By Our Special Correspondent

CHENNAI, SEPT. 7. Even as many States, particularly in the Northeastern, are inspired by the performance of Tamil Nadu in imparting computer education in schools, the first National Conference on Computer Education (NCCE) in schools will be held here on September 24 and 25. "It will showcase the best practices in the country and abroad to usher in the digital revolution and set an agenda for the future of computer education and e-learning," Vivek Harinarain, Tamil Nadu Information Technology Secretary, said here today.

He told a press conference that Ministers and Secretaries from 25 States and high-level delegations from 10 countries would participate in the conference being organised by the State Government, under the aegis of the Electronics Corporation of Tamil Nadu (ELCOT). Invitations were extended to 500 schools. Of these, 270 responded favourably so far.

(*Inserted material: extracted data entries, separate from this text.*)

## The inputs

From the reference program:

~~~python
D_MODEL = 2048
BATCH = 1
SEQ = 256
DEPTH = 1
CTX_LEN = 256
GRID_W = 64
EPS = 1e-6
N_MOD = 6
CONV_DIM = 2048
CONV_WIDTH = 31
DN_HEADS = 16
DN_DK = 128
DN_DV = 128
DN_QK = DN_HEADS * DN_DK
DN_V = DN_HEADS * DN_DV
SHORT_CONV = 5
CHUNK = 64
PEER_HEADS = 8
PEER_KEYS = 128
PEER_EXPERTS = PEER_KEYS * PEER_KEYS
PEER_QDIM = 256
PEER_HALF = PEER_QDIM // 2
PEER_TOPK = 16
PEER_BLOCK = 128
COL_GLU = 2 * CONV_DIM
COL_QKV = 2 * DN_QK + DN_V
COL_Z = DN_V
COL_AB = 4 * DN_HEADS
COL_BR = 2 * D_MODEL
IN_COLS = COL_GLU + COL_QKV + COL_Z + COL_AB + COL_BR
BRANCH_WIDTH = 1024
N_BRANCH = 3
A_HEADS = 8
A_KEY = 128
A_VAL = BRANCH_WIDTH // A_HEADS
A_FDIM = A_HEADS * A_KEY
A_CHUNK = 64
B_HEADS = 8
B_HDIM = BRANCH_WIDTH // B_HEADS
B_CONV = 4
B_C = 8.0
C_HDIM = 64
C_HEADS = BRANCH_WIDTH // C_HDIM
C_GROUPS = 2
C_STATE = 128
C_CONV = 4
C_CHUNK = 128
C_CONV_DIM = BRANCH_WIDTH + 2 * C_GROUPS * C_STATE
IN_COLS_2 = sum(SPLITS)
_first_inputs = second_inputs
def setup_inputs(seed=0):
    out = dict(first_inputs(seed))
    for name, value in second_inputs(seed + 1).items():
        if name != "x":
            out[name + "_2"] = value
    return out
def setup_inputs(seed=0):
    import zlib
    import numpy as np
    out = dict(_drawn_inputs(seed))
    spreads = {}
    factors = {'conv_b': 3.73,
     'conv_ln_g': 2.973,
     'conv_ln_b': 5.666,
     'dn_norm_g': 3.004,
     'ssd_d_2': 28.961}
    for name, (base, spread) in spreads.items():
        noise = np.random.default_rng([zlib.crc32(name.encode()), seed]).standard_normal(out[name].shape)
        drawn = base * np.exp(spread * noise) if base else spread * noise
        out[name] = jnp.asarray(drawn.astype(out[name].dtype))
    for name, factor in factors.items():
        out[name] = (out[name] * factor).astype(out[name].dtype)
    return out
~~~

The public-cum-private partnership in imparting computer education to schoolchildren evolved by the State had become a national model, he said.

90 per cent success

Almost 80 per cent of the schools in the State, where computer education was provided, were in rural areas and the success level of students touched 90 per cent, Mr. Harinarain said. The curriculum was decided by the Government while training was given by computer education providers in the private sector. He attributed the success to availability of infrastructure, involvement of personnel and effective monitoring of the programme.

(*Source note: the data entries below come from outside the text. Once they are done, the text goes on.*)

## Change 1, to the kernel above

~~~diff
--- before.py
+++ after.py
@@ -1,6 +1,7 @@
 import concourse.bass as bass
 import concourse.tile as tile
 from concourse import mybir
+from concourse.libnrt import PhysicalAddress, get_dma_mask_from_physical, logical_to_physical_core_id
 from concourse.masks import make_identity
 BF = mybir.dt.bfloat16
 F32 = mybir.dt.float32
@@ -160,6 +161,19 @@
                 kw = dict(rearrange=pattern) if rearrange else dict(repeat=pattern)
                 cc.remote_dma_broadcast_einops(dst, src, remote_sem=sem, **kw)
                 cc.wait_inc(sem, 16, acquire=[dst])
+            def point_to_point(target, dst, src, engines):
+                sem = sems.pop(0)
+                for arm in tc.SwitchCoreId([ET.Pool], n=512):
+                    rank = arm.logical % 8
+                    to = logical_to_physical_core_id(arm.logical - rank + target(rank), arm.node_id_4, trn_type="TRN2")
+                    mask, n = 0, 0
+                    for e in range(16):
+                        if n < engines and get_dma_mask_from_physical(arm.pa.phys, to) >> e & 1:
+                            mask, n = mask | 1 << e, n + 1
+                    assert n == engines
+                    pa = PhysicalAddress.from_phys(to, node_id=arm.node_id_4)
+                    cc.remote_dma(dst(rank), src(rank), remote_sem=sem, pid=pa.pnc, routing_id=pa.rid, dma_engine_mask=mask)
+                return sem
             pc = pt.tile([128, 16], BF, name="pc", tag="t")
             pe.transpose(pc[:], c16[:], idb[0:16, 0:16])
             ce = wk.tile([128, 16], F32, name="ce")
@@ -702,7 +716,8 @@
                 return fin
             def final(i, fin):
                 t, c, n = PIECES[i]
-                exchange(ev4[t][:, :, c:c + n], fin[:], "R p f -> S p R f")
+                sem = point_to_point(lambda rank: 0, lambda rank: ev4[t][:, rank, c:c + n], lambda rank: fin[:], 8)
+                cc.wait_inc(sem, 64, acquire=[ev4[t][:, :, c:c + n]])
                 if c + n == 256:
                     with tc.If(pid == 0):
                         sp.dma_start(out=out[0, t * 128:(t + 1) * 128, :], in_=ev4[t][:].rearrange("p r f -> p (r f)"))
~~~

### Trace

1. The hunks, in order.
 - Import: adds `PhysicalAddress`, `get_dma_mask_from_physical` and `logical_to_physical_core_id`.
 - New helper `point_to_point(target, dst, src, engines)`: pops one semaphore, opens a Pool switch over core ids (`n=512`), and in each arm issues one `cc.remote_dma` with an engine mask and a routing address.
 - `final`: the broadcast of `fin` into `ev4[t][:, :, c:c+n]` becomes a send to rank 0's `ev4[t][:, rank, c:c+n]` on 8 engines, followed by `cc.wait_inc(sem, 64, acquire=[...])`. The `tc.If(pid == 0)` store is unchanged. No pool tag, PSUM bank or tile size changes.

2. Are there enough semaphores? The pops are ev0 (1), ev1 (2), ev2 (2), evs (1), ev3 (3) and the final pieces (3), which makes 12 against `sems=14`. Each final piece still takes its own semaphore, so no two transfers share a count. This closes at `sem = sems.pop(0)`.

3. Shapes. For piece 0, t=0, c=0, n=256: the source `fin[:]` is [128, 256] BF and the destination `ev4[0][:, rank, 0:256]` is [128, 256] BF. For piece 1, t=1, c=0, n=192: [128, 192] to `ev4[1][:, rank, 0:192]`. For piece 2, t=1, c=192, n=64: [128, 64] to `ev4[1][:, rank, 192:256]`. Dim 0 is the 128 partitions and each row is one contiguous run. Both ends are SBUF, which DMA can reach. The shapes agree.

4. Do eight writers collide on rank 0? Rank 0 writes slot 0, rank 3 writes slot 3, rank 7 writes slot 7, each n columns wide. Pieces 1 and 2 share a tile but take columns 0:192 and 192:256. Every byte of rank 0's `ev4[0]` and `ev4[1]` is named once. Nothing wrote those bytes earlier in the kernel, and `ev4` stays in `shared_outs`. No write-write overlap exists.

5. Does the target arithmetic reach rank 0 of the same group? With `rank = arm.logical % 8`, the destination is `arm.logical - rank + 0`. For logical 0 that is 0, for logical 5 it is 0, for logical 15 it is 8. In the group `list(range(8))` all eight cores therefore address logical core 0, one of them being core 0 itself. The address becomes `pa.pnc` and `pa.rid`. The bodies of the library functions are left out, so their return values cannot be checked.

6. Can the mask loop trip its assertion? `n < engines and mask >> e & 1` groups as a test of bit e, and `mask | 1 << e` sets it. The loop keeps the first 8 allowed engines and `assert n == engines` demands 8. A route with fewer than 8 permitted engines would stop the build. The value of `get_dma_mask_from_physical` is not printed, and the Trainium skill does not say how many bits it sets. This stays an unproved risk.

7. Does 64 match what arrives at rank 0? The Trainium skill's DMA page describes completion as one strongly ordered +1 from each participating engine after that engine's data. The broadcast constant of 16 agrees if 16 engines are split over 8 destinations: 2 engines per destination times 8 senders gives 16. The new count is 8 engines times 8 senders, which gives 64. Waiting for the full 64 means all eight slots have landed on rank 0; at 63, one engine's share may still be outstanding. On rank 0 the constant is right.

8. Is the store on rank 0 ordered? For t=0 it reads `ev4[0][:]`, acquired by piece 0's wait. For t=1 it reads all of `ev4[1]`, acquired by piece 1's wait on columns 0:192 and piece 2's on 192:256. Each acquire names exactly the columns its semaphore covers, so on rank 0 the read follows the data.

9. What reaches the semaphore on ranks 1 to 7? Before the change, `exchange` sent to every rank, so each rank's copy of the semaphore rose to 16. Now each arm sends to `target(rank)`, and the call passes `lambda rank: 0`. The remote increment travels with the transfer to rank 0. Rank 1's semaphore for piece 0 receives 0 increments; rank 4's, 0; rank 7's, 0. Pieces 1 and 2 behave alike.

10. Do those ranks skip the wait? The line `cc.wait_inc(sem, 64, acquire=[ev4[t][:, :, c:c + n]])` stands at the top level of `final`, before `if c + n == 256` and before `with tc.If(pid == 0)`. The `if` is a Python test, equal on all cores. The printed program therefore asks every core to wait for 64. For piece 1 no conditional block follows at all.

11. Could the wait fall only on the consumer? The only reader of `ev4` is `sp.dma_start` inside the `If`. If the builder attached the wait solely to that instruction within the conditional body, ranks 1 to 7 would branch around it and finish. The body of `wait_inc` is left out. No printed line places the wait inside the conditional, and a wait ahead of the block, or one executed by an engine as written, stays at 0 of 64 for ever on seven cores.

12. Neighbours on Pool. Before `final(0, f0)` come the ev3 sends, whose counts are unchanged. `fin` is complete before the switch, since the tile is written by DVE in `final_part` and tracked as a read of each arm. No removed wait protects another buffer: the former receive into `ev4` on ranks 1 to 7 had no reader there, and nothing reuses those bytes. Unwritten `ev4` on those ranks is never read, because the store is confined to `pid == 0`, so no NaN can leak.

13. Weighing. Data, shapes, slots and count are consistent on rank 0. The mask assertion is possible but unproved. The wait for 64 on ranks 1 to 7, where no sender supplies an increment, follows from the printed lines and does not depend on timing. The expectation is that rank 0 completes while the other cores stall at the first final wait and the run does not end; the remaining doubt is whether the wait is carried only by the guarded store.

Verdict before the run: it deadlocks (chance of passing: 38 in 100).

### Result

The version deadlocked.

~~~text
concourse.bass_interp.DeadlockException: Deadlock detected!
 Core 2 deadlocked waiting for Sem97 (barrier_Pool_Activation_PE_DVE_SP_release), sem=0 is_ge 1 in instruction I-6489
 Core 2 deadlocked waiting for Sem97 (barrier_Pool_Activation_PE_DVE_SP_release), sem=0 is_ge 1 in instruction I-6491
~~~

Coinciding with the conference, a national-level essay competitions would be held for two categories of students. "Computer in my life" was the topic assigned to students from standards VIII to X and "Computer education, the future scenario" was the subject for students in standards XI and XII. Around 5,000 students would participate.

E. Balagurusamy, Vice-Chancellor, Anna University, said entries for the essay competition had started coming. One hundred evaluators would be trained to assess the papers presented by the participants. Each evaluator would handle 50 essays and select the best five. Prizes would be given for the first three best essays in both categories.

Model replicated

Sudeep Jain, Managing Director, ELCOT, said the corporation successfully completed running of computer science teaching in 1,197 government higher secondary schools for five years. The model was replicated in many States across the country.

The NCCE was part of the State's annual information and communication technology event, `CONNECT 2004,' he said.